Le mantra pour tous, sans discrimination, est alors celui de la distanciation sociale (et non « personnelle » ou « physique » comme on pourrait s’y attendre), qui prépare le terrain pour la « définition d’une nouvelle structure de la relation entre les humains », car une « urgence perpétuelle génère un besoin constant de sécurité ». On a donc intentionnellement créé « une gigantesque vague de peur, causée par le plus petit être existant, que les puissants du monde guident et orientent en fonction de leurs fins. Ainsi, dans un cercle vicieux pervers, la limitation de la liberté imposée par les gouvernements est acceptée au nom d’un désir de sécurité qui a été induit par ces mêmes gouvernements qui interviennent maintenant pour le satisfaire ».

Une autre conséquence éthico-politique non négligeable d’un tel « état d’urgence » est « l’abolition pure et simple de tout espace public », dès lors que « les mesures nous obligent de facto à vivre dans des conditions de couvre-feu. Mais une guerre avec un ennemi invisible qui peut se cacher dans chaque autre homme est la plus absurde des guerres ».

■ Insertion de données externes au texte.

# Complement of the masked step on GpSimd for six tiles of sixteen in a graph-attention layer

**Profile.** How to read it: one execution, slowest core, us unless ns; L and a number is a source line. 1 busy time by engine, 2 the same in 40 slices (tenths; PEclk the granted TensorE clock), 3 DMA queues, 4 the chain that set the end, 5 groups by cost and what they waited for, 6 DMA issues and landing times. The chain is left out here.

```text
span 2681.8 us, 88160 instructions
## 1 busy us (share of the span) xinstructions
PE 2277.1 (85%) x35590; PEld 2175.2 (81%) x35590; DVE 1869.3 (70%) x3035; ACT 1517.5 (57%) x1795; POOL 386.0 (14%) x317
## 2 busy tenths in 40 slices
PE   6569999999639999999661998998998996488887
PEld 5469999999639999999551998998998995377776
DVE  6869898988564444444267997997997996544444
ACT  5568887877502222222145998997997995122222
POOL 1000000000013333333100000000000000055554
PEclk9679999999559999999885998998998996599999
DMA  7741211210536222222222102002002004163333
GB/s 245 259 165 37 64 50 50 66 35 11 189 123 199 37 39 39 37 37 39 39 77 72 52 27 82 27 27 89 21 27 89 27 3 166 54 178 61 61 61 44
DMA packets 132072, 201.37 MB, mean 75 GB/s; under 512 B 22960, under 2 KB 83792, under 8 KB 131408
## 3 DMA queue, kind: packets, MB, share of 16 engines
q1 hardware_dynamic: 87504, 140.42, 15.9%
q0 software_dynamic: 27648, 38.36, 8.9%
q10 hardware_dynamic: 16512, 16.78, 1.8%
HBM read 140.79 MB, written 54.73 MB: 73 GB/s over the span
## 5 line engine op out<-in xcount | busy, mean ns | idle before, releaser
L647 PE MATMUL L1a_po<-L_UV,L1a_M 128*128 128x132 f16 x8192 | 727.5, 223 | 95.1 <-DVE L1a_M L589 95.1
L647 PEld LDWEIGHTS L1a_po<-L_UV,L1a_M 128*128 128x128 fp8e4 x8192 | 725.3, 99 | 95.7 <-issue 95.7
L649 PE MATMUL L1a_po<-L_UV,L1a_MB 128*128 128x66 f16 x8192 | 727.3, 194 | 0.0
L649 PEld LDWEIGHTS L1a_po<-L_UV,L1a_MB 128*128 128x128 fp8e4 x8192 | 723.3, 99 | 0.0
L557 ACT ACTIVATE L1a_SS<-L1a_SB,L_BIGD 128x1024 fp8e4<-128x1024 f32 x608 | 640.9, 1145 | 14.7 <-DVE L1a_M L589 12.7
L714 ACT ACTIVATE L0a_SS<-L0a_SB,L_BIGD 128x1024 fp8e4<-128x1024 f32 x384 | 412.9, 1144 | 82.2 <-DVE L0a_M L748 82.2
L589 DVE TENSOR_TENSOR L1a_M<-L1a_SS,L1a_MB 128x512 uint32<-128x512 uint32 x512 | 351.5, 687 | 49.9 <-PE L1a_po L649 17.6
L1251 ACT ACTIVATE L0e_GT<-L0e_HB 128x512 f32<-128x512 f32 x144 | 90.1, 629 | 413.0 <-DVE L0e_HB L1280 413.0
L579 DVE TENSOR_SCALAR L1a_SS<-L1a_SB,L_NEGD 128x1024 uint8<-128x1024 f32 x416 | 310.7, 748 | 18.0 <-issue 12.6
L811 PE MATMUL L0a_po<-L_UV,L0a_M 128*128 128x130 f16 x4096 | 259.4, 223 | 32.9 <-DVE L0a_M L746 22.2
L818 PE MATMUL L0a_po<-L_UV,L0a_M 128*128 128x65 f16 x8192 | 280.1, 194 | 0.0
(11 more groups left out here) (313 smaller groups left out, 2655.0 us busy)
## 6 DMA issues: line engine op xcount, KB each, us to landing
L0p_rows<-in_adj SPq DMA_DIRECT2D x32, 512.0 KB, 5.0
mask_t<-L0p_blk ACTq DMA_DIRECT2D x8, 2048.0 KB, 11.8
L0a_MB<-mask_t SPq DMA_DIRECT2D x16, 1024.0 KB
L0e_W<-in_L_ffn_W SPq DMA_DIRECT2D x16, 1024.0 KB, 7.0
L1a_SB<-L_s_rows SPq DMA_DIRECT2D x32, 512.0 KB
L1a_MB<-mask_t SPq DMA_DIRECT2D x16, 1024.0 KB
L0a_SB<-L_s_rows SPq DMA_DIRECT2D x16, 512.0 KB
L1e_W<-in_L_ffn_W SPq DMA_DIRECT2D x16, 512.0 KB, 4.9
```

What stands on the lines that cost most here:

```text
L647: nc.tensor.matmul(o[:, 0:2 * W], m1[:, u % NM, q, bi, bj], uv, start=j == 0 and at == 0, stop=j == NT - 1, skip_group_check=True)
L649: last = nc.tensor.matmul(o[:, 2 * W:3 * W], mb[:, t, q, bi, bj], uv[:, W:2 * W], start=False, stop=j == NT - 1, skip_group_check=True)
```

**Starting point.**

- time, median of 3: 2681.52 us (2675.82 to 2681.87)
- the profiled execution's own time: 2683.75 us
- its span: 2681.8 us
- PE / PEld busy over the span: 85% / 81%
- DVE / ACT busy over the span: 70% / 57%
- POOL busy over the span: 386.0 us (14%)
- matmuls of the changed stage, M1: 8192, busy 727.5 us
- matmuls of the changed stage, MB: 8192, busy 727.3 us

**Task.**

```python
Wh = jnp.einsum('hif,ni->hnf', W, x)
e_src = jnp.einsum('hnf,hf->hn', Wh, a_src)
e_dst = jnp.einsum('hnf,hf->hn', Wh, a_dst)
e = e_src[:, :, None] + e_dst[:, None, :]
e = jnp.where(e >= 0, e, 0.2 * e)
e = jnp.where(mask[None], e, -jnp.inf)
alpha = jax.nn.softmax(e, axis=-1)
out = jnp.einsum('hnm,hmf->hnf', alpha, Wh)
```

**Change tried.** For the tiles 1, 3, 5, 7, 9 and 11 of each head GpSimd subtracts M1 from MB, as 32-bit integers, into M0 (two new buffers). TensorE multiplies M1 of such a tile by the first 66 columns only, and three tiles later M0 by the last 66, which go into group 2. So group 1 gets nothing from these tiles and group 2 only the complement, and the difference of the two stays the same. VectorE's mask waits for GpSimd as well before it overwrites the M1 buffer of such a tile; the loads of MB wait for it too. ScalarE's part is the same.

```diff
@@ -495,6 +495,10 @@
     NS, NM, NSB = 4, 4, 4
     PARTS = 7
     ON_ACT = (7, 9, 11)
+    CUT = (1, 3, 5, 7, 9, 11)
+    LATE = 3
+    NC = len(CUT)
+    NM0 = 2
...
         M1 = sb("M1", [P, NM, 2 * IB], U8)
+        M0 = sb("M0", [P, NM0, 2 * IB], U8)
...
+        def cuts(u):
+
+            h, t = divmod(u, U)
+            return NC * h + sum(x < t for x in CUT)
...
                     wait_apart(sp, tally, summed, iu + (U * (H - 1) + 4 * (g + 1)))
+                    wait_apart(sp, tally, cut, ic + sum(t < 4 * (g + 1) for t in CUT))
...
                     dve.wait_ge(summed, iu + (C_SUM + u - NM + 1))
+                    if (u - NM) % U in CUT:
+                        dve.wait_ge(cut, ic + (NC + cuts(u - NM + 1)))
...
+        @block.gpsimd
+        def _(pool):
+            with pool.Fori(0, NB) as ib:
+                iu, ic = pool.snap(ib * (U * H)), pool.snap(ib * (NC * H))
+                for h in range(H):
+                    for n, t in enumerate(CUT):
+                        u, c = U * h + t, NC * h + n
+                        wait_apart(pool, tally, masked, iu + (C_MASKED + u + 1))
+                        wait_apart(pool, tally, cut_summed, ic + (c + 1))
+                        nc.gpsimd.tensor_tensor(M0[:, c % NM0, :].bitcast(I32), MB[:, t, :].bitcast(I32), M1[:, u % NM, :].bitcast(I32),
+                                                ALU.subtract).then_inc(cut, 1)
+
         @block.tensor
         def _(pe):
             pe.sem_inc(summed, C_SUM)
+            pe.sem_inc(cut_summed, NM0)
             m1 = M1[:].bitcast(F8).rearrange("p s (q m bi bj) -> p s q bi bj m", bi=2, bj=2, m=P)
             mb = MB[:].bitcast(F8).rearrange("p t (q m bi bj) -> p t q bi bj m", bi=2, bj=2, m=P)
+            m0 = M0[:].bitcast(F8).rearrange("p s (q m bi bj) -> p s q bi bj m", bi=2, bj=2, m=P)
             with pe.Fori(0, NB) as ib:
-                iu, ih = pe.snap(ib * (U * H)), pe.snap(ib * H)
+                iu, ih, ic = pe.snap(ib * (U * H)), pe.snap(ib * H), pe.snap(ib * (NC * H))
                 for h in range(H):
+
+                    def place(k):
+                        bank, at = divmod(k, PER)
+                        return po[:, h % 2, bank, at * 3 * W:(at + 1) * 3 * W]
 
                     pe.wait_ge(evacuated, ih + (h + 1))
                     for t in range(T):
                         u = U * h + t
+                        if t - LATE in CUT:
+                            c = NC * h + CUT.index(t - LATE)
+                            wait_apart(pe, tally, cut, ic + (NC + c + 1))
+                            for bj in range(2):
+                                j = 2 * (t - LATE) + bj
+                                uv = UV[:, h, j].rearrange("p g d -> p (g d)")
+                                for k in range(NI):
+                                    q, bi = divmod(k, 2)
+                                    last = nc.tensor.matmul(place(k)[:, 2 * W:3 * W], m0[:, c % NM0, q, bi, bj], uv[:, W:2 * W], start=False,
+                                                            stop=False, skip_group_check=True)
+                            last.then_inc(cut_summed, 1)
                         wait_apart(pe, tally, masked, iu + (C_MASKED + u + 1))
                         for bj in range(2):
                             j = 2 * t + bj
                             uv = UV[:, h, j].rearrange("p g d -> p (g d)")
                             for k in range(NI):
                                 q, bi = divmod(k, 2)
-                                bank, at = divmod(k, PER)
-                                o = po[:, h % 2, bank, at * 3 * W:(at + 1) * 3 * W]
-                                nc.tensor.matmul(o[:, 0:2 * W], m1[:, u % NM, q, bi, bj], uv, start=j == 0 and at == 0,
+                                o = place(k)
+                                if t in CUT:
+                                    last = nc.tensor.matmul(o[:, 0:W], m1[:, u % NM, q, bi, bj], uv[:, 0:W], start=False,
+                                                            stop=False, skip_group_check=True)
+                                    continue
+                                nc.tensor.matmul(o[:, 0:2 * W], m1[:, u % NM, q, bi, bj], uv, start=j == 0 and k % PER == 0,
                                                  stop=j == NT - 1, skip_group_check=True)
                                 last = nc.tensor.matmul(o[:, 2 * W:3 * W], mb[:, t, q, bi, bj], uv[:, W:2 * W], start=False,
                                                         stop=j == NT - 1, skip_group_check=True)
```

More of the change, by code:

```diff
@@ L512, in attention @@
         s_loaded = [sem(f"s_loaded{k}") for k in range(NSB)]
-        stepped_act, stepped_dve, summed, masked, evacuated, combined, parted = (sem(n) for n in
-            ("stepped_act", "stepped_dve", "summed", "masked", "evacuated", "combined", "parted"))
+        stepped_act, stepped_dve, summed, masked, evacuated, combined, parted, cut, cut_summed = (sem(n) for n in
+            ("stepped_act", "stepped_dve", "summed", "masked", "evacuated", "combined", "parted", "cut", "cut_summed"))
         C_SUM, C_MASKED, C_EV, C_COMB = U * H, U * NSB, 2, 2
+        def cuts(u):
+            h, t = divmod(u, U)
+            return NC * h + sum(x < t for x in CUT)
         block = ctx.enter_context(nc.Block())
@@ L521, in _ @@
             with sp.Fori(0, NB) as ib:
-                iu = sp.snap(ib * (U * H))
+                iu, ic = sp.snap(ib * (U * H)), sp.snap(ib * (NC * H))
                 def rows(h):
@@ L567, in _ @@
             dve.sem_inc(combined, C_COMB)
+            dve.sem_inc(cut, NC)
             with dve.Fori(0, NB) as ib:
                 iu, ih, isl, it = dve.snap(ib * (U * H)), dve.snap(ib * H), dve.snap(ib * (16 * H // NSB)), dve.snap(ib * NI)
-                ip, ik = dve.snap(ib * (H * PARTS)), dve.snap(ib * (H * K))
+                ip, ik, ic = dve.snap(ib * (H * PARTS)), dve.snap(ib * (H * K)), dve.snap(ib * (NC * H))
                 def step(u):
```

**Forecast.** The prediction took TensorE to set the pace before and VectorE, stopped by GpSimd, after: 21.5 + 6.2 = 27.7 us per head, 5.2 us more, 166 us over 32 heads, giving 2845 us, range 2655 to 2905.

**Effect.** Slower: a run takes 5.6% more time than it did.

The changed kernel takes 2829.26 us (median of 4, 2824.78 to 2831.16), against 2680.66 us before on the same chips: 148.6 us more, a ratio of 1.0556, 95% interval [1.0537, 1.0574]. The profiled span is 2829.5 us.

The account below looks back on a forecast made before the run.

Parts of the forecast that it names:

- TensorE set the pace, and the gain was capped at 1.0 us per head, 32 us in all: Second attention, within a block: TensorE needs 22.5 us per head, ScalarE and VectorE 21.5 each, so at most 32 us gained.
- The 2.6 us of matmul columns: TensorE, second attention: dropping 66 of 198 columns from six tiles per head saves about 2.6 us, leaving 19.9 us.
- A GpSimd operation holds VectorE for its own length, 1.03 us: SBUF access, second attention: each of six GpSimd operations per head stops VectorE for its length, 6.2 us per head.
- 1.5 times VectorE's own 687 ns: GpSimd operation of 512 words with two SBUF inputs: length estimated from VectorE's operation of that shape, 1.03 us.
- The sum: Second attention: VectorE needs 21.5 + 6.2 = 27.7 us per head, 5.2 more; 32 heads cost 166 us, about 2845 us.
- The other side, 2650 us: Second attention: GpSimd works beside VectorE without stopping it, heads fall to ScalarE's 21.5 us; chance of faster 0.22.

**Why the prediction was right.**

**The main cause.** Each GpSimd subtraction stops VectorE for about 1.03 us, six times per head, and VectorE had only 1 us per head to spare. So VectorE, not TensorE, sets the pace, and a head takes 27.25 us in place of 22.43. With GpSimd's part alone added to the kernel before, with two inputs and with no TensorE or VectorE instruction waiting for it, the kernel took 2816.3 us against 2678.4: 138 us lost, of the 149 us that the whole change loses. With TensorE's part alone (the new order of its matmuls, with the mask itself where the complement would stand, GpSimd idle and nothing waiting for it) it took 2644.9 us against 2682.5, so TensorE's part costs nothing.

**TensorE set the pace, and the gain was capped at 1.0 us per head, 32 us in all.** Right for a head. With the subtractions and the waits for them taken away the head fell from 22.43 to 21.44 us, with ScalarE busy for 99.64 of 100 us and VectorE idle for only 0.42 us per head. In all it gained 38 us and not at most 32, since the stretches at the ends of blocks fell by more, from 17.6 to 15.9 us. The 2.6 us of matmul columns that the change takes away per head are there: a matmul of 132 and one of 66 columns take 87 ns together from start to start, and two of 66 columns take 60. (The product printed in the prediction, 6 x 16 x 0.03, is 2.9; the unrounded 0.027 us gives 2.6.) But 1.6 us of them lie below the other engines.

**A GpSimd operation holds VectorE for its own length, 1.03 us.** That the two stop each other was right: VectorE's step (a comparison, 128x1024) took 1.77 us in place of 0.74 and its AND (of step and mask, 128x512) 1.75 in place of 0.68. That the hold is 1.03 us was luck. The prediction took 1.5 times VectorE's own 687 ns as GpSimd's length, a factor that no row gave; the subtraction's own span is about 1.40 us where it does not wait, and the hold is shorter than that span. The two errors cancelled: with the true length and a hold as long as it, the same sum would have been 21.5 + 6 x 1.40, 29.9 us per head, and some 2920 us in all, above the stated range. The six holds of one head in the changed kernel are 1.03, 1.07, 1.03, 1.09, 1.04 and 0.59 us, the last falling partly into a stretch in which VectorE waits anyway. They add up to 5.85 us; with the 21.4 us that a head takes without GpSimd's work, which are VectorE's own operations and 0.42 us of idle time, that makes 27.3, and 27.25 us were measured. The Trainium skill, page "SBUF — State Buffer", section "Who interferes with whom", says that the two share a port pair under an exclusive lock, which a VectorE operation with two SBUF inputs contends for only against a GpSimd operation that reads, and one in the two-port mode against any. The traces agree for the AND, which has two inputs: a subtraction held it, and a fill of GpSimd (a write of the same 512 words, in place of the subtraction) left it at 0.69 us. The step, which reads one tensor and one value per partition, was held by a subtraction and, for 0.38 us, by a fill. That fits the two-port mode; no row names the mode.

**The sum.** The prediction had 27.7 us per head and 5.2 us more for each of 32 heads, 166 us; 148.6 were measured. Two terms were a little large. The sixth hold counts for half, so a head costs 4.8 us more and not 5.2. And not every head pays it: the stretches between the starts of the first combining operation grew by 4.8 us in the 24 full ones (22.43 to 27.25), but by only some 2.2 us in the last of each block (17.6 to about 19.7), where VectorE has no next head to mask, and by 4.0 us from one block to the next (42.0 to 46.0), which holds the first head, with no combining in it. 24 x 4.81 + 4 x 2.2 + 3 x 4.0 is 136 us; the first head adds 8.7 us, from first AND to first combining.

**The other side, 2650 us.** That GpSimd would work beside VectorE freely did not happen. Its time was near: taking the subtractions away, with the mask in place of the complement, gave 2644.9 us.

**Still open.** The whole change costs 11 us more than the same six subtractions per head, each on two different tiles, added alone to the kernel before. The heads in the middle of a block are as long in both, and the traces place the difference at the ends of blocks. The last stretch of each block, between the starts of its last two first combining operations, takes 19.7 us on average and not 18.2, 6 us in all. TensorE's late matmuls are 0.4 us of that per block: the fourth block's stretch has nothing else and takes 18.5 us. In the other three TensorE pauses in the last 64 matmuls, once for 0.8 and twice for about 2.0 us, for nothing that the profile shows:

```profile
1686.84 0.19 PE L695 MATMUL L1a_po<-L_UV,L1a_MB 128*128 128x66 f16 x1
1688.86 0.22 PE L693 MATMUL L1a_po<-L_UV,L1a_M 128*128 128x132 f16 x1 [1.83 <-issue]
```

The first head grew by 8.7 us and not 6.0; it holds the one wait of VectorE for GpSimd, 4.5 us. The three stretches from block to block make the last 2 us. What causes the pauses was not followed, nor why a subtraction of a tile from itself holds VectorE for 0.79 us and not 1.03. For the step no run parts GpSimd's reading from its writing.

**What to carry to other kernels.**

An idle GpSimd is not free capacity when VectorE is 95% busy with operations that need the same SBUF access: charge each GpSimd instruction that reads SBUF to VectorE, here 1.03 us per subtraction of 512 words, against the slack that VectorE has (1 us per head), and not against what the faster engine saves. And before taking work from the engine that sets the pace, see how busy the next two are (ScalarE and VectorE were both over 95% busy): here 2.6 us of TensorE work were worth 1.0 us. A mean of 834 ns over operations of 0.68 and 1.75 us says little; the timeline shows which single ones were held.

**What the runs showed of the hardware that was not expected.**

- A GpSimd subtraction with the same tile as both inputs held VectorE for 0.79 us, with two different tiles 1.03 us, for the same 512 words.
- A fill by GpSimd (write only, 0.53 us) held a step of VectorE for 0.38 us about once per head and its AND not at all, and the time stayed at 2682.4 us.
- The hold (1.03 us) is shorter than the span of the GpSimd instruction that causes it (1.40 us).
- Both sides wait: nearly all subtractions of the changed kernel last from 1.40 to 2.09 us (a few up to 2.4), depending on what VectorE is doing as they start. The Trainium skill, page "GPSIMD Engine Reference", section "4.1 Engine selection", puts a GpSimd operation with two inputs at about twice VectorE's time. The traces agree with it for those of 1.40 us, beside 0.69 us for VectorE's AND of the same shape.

Pendant la période de confinement, nous avons assisté au paradoxe consistant à « suspendre la vie pour la protéger », au nom non pas d’une preuve scientifique partagée par les experts, mais d’un fidéisme scientiste qui nie toute foi religieuse et se pose comme vérité absolue, de sorte que « les hommes ne croient plus en rien d’autre que l’existence biologique nue (séparée de la vie affective, culturelle et spirituelle) qui doit être sauvée à tout prix« .

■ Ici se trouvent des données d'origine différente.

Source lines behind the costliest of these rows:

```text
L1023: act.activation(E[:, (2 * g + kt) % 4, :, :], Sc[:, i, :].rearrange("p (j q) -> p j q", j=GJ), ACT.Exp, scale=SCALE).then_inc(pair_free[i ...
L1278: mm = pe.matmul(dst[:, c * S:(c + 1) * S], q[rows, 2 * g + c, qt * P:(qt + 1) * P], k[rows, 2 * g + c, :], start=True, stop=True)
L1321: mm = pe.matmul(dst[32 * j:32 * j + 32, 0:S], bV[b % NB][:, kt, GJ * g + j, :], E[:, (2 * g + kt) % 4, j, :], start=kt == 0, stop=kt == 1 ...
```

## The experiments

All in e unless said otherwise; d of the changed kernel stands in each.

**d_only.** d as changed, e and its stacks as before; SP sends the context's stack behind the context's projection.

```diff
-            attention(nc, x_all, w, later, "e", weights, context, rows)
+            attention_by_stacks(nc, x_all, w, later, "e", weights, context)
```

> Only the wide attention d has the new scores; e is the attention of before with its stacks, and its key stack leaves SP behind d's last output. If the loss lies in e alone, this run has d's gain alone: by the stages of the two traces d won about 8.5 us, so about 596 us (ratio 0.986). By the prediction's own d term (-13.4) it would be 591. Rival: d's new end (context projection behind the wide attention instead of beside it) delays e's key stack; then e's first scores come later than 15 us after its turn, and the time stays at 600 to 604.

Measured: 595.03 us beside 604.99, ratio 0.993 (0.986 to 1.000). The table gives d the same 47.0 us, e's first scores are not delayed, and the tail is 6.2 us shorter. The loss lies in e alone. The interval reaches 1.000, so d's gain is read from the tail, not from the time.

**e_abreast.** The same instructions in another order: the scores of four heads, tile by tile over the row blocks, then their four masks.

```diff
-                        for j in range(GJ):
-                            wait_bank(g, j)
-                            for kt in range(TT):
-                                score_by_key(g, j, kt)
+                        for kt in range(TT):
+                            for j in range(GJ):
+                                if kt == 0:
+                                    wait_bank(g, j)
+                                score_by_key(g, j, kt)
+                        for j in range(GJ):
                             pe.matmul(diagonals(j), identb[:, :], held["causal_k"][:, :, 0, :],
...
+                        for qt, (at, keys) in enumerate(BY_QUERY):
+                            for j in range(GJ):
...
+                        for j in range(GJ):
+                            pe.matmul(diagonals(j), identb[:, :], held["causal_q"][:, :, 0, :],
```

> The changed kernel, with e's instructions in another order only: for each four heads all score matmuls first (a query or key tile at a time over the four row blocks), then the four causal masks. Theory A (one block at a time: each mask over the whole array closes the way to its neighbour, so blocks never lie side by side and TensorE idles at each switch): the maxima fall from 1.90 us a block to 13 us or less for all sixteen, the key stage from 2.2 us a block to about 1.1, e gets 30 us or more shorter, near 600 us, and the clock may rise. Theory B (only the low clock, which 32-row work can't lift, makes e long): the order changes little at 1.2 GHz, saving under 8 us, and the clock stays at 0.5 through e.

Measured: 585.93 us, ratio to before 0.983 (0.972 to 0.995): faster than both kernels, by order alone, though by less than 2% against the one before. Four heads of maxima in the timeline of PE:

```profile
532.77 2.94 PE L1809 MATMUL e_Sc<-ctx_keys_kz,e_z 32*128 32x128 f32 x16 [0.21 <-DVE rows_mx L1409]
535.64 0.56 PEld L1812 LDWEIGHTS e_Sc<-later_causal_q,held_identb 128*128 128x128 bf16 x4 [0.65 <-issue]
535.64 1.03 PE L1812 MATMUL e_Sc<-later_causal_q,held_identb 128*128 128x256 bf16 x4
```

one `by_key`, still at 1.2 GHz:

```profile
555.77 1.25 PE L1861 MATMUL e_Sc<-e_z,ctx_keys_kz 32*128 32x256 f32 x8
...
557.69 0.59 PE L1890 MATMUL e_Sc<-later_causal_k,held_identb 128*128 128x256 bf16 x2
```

Face à la douleur des proches des patients morts dans l’solement, Agamben se demande « comment nous avons pu accepter, uniquement au nom d’un risque qu’il n’était pas possible de spécifier, que les personnes qui nous sont chères et les êtres humains en général non seulement meurent seuls, mais que – chose qui n’était jamais arrivée auparavant dans l’histoire, d’Antigone à aujourd’hui – leurs cadavres soient brûlés sans funérailles ».

Aux juristes, l’expert en biopolitique fait par contre remarquer « l’utilisation inconsidérée des décrets d’urgence par lesquels le pouvoir exécutif remplace le pouvoir législatif, abolissant ainsi le principe de séparation des pouvoirs qui définit la démocratie ».

En penseur non catholique, Agamben ne ménage pas non plus ses critiques à l’égard de l’Église:

Sous un pape nommé François, elle a oublié que François embrassait les lépreux. Elle a oublié que l’une des œuvres de miséricorde est de rendre visite aux malades. Elle a oublié que les sacrements ne peuvent être administrés qu’en présence, que les martyrs enseignent qu’il faut être prêt à sacrifier la vie plutôt que la foi et que renoncer à son prochain signifie renoncer à la foi.

Bref, maintenant que « le citoyen n’a plus un droit à la santé (health safety), mais devient juridiquement obligé à la santé (biosecurity) », on assiste à l’inauguration d' »un nouveau paradigme de biosécurité, auquel toutes les autres nécessités doivent être sacrifiés. Il est légitime de se demander si une telle société peut encore être définie comme humaine ou si la perte des rapports sensibles, du visage, de l’amitié, de l’amour peut être réellement compensée par une sécurité sanitaire abstraite et vraisemblablement complètement fictive ».